The fine balance of the seat continued in the 1975 elections to the Northern Ireland Constitutional Convention when UUC gained 52% of the vote (with the small Unionist Party of Northern Ireland gaining an additional 2.3%). In the 1979 general election neither side fielded sole candidates. Maguire was challenged by Austin Currie, a local SDLP activist (and later official candidate) who disagreed with the party's decision to give Maguire a clear run, while the new Ulster Unionist candidate, Raymond Ferguson, was challenged by Ernest Baird, leader of the United Ulster Unionist Party, who sought to cement his new party's electoral position. Additionally the Alliance Party of Northern Ireland ran Peter Acheson. The results were: Maguire 22,398 (36.0%), Ferguson 17,411 (28.0%), Currie 10,785 (17.3%), Baird 10,607 (17.0%) and Acheson 1,070 (1.7%).

==Candidates in the 1981 by-election==
Maguire's death led to a by-election in early 1981, when the 1981 Irish hunger strike was underway. The by-election was seized on by supporters of the hunger strike as a way to register a protest and the leader of the hunger strikers, Bobby Sands, was nominated on the label "Anti-H-Block/Armagh Political Prisoner". Owen Carron served as his agent and Danny Morrison organised the campaign.

The Ulster Unionist Party nominated Harry West, who had by now stood down as leader.

The Social Democratic and Labour Party had already selected Austin Currie as prospective candidate for the seat before a by-election was in prospect. When Sands' candidacy was announced the party came under pressure to withdraw in his favour, as putative candidates Bernadette Devlin-McAliskey and Noel Maguire had done, although initially it was said that the mainstream of the party was resistant. On the last day for nominations the party executive decided not to stand, explaining that they wished to concentrate on local government elections which would take place in May; there was speculation that the executive did not share the local party's confidence and feared a poor result. The SDLP decision not to stand in the by-election caused a great deal of dissent within the party.

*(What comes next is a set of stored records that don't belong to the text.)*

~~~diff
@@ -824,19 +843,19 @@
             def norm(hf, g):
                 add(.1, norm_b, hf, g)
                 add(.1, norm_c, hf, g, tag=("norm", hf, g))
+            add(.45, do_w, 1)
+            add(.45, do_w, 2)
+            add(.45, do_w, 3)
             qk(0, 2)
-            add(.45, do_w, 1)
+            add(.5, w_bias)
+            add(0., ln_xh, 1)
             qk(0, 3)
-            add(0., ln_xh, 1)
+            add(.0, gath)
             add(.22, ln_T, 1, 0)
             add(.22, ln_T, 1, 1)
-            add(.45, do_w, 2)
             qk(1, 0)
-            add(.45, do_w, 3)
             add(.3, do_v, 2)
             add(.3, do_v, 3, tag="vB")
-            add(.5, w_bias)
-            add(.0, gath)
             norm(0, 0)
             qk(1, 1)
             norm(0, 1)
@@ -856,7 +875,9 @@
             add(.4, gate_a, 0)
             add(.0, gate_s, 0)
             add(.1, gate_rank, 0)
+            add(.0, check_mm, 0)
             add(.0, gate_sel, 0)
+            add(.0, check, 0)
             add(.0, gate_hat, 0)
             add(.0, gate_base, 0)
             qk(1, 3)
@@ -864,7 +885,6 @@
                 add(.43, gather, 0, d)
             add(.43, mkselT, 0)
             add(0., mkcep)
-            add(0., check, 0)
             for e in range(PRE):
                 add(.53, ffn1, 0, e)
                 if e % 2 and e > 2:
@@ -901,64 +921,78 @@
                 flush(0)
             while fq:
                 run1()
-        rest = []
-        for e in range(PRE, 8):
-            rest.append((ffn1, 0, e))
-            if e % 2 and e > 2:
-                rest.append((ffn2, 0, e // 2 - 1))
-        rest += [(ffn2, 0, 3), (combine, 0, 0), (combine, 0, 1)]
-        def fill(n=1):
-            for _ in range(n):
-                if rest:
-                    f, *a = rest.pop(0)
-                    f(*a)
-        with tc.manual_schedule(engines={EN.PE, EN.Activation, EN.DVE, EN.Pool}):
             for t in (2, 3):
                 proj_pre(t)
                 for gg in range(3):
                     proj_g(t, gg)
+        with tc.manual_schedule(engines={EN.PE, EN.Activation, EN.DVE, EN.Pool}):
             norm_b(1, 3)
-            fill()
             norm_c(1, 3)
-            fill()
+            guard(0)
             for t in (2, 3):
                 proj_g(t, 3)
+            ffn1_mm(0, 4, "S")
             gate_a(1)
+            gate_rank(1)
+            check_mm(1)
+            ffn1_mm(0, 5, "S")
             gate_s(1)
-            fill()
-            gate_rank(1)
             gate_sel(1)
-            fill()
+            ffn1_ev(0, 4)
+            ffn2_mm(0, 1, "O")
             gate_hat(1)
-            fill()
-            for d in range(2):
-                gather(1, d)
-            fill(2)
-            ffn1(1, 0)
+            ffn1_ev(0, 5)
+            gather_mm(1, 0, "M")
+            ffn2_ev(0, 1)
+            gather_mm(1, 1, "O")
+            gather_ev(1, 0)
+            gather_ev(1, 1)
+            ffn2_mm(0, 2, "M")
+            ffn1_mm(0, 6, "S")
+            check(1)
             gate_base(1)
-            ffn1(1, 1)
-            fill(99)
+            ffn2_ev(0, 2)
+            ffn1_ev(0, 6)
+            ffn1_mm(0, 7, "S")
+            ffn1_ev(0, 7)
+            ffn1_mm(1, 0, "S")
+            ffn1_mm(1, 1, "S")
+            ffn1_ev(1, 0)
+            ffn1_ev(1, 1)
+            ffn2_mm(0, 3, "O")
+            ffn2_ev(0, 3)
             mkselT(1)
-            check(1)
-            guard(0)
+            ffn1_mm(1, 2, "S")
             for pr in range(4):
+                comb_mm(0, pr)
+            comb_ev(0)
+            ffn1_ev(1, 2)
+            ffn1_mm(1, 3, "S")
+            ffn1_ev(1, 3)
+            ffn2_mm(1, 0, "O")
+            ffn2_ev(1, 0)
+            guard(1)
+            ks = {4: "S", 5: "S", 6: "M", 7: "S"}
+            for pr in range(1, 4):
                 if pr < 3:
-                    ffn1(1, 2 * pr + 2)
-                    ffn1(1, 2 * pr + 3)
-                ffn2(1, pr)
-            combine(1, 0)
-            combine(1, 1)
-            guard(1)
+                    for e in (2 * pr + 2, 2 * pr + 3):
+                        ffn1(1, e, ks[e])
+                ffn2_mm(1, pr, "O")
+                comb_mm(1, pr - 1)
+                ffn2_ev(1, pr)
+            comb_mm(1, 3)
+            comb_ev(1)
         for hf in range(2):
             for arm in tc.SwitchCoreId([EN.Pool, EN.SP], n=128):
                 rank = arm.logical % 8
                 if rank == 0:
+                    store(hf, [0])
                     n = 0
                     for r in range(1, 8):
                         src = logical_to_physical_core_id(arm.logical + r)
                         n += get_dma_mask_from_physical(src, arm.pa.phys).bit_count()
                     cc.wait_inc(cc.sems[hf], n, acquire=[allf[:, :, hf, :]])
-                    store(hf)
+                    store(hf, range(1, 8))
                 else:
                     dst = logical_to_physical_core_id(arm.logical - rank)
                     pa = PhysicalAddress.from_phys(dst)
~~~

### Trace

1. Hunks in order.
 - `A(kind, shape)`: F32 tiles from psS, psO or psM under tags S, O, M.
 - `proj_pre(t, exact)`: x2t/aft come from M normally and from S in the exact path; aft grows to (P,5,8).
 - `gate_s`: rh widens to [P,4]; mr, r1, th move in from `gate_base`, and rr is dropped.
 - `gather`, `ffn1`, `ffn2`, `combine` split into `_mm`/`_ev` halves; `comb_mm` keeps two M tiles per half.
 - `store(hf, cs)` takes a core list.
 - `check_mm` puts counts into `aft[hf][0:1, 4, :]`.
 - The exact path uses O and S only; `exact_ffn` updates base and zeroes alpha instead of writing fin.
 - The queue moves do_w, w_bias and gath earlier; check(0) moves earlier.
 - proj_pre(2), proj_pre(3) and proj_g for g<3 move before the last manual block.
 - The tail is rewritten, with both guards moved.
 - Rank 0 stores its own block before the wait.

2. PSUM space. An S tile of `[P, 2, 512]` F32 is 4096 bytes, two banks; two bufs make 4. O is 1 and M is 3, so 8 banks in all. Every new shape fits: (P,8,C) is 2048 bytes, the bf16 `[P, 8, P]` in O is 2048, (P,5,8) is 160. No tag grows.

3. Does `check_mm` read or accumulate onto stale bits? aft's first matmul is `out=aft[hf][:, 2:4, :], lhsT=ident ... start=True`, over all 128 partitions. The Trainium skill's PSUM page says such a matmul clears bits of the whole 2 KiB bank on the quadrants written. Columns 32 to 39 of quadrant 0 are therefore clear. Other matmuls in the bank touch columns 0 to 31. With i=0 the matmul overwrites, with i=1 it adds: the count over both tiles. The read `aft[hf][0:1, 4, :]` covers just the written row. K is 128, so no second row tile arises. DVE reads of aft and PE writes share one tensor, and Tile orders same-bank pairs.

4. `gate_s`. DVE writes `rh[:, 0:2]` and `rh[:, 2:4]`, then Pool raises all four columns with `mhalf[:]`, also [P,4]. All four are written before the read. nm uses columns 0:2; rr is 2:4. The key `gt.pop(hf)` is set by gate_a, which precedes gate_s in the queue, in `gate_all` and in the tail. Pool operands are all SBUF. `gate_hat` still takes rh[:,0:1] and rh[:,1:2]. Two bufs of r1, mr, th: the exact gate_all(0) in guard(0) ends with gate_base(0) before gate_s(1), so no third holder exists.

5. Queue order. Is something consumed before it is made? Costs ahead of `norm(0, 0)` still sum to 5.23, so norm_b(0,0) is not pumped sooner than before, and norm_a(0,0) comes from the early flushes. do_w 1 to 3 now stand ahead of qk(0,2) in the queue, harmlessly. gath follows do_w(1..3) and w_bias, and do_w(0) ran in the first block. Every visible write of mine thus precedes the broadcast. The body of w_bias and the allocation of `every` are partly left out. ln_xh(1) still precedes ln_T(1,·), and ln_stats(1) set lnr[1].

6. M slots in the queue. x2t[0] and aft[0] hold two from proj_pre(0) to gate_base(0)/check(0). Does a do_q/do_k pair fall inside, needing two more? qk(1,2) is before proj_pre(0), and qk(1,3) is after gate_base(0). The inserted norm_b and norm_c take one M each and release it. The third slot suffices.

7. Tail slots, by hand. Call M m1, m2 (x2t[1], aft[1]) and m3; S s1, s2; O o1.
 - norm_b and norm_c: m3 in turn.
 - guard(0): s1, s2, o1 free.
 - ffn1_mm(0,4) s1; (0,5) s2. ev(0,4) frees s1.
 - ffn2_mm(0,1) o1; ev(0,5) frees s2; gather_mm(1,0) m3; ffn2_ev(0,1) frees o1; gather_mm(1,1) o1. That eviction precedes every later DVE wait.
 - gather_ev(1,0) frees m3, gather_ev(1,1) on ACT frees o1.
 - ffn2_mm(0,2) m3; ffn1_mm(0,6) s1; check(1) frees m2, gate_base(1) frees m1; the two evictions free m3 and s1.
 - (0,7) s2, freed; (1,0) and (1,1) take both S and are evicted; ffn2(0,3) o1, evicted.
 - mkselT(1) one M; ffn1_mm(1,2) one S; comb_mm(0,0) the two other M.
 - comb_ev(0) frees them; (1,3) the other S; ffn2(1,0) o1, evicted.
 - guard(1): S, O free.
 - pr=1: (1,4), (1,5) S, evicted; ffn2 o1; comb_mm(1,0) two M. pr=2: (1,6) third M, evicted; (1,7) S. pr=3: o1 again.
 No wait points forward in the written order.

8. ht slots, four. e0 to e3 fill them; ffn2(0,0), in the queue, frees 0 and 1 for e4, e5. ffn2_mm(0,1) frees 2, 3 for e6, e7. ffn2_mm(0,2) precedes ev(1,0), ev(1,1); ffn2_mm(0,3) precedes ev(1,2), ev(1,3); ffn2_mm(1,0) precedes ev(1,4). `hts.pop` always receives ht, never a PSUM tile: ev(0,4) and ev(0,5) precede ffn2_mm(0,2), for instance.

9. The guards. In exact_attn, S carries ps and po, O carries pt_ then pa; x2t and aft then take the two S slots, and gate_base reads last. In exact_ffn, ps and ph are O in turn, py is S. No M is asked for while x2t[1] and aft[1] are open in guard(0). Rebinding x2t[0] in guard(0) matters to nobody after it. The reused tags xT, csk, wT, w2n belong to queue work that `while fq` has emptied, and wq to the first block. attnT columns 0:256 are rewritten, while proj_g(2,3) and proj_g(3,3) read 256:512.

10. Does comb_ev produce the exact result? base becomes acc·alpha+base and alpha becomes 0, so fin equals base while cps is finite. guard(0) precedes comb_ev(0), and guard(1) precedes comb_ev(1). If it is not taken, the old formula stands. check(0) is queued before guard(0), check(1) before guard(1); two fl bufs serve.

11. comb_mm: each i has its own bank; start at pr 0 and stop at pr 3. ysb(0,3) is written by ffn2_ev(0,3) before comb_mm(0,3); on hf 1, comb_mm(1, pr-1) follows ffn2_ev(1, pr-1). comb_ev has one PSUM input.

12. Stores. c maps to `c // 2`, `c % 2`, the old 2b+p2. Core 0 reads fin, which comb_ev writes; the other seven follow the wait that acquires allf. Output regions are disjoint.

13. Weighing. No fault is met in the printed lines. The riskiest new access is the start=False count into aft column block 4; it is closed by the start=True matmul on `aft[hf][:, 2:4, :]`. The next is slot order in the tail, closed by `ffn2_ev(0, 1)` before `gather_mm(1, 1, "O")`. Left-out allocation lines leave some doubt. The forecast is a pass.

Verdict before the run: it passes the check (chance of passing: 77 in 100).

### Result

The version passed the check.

No other candidates contested the seat, making it one of the last occasions when a Westminster constituency by-election had only two candidates. Currie railed against the SDLP's decision not to stand, but the result was a highly polarised contest between unionism and Irish republicanism.

==Result==

April 1981 Fermanagh and South Tyrone by-election
| Party |  | Candidate | Votes | % | ±% |
|---|---|---|---|---|---|
|  | Anti H-Block | Bobby Sands | 30,493 | 51.2 | New |
|  | UUP | Harry West | 29,046 | 48.8 | +20.8 |
| Majority |  |  | 1,447 | 2.4 | N/A |
| Turnout |  |  | 59,538 | 82,3 | −0.2 |
| Registered electors |  |  | 72,349 |  |  |
|  | Anti H-Block gain from Ind. Republican |  | Swing |  |  |

There were 3,280 spoilt ballot papers.

==Consequences==
Sands died only twenty-six days later, precipitating a second by-election. New legislation was passed by Parliament to bar "convicted felons" from standing for election; as a result another hunger striker could not be nominated, so Owen Carron stood as "Anti-H-Block Proxy Political Prisoner". The following year saw Sinn Féin begin to contest elections in both Northern Ireland and the Republic of Ireland.